Qwen3.5 / Qwen3.6 series#

A hybrid architecture interleaving Mamba / Gated-DeltaNet (GDN) linear-attention layers with full-attention layers, shared by the Qwen3.5 and Qwen3.6 series. LMCache reinterprets the recurrent state caches as opaque pages at registration time; see Hybrid Attention Models for the general handling of Mamba / linear-attention models.

Validated models#

Qwen/Qwen3.6-27B (1 GPU)
Qwen/Qwen3.5-0.8B (1 GPU)

vLLM

Engine documentation: Qwen3.5 in vLLM supported models (architecture Qwen3_5ForConditionalGeneration).

Status: Validated with LMCache.

Every model in this family needs the same three settings: the align Mamba cache mode, prefix caching, and a chunk size matched to vLLM’s unified block size. That block size is model-specific — vLLM logs Setting attention block size to N tokens at startup:

Model	Unified block size `N`	GPUs
`Qwen/Qwen3.6-27B`	784	1
`Qwen/Qwen3.5-0.8B`	544	1

Set the LMCache server’s --chunk-size to that N (or a multiple of it), and vLLM’s --max-num-batched-tokens to 2N-1 (the largest value below 2N). N is also valid but serializes prefill under load — see the note below.

Qwen3.6-27B (1 GPU, N = 784 → 2N-1 = 1567):

lmcache server --chunk-size 784 --l1-size-gb 100 --eviction-policy LRU

vllm serve Qwen/Qwen3.6-27B \
    --enable-prefix-caching \
    --mamba-cache-mode align \
    --max-num-batched-tokens 1567 \
    --kv-transfer-config \
    '{"kv_connector":"LMCacheMPConnector", "kv_role":"kv_both"}'

Qwen3.5-0.8B (1 GPU, N = 544 → 2N-1 = 1087): identical to the above, with --chunk-size 544 and --max-num-batched-tokens 1087.

--mamba-cache-mode align is required (GDN does not support the all mode). --max-num-batched-tokens must be in [N, 2N) (at least the unified block size and below twice it) — LMCache raises at engine startup otherwise. align snapshots the Mamba state at scheduler-step ends on a block boundary, and the scheduler splits prefills into whole N-token blocks. Prefer the maximum, ``2N-1``: a single request still advances exactly one block per step (2N-1 < 2N), so the per-block snapshot LMCache stores is preserved, and the spare N-1 budget lets decodes co-schedule with a prefill block. Setting it to exactly N makes the per-step budget equal to one block, so once any request is decoding (consuming ≥1 token of the budget) no new request can start prefill — execution serializes to one request at a time. (Benchmarked on Qwen3.6-27B: at N a cold / low-hit run ran ~7× slower with GPU batch stuck at 1; 2N-1 restored full batching. With a warm LMCache cache (~97 % hit) the gap is small since little prefill remains, but 2N-1 is the safe default.) If vLLM reports “max_num_seqs exceeds available Mamba cache blocks” at 2N-1, lower --max-num-seqs to ≤ that count (each decode sequence needs one Mamba block) or raise --gpu-memory-utilization.

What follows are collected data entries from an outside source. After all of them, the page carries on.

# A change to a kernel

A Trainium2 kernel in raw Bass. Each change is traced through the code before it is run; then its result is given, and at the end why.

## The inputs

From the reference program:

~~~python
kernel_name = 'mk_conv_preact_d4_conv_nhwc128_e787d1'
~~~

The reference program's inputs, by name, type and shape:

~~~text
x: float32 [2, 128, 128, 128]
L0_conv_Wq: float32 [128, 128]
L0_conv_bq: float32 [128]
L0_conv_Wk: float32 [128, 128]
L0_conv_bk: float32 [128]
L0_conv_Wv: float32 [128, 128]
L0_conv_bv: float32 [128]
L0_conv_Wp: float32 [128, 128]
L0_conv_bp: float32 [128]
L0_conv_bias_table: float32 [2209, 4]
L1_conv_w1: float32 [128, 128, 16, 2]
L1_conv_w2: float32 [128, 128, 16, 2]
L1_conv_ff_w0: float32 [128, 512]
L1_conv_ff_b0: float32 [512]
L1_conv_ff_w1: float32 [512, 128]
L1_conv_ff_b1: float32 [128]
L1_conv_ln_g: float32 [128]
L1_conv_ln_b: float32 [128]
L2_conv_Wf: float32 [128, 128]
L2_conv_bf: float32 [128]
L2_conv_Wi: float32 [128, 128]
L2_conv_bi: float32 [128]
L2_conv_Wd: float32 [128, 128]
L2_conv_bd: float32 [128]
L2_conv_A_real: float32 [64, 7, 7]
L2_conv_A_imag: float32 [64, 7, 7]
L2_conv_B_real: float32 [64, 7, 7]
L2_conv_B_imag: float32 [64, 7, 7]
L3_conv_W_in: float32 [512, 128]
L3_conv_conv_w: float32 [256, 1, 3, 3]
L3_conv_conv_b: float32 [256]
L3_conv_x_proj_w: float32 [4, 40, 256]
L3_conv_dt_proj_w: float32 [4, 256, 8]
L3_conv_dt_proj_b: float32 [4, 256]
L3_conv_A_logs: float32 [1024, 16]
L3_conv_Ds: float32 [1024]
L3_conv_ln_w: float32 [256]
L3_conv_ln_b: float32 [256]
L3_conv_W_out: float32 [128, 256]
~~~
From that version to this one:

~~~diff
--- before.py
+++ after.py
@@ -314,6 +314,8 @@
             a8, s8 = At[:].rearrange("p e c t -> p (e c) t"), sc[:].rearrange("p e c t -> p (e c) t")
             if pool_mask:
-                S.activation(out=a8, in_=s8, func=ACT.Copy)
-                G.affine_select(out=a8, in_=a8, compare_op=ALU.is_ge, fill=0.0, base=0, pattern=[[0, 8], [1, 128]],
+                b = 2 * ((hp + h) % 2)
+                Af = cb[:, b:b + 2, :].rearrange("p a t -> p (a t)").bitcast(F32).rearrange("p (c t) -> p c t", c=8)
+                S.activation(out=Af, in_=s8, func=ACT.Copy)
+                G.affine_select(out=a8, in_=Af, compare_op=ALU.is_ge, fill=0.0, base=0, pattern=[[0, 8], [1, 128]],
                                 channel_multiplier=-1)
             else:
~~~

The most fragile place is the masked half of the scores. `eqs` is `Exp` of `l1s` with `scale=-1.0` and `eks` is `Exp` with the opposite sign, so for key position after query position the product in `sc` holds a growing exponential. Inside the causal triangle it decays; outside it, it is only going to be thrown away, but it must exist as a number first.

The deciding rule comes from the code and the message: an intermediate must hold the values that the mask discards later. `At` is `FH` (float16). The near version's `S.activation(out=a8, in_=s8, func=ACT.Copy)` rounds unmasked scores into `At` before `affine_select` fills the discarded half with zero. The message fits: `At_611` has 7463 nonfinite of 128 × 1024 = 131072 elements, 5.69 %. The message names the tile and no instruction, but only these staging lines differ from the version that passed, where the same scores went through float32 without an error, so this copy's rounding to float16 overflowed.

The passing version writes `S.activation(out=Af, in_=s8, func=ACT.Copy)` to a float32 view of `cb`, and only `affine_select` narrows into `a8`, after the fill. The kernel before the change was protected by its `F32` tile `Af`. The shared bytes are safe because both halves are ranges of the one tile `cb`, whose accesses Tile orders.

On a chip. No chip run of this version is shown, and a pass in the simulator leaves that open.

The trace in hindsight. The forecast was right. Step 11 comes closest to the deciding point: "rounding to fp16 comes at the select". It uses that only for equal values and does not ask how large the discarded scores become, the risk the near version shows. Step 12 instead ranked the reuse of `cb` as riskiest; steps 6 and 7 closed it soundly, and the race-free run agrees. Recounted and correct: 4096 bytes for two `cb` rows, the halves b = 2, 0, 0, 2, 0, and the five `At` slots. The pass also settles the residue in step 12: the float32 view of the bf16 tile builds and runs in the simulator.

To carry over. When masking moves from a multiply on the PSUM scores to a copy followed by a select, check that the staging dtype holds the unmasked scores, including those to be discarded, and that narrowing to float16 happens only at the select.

For the generic LMCache + vLLM wiring (ports, remote hosts), see Quickstart.

SGLang

Status: Not validated with LMCache.

TRT-LLM

Status: Supported. See Quickstart for TRT-LLM + LMCache setup.

CacheBlend support#

Not supported: the hybrid groups’ cached pages are byte-opaque (see Caveats).

Compression support#

Method	Status	Notes
CacheGen	Not supported	Hybrid groups’ cached pages are byte-opaque.

Caveats#

Generation is not bit-exact between a cached and a fresh run: GDN backends do not support vLLM’s batch-invariant mode. Expect score-level equivalence, not token-level (the CI gate is the hma_lm_eval_qwen3_5 gsm8k store-vs-retrieve comparison).
Cached pages for the Mamba and full-attention groups are byte-opaque views, so content-aware processing does not apply, and cache entries must not be shared across engines with different attention backends or kernel block sizes.
vLLM’s Mamba prefix caching in align mode is experimental.
Qwen/Qwen3.6-27B is a vision-language model (it loads a vision tower); the LMCache validation covers text generation (the hma_lm_eval_qwen3_5 gsm8k store-vs-retrieve gate). Caching of image/video KV is not validated.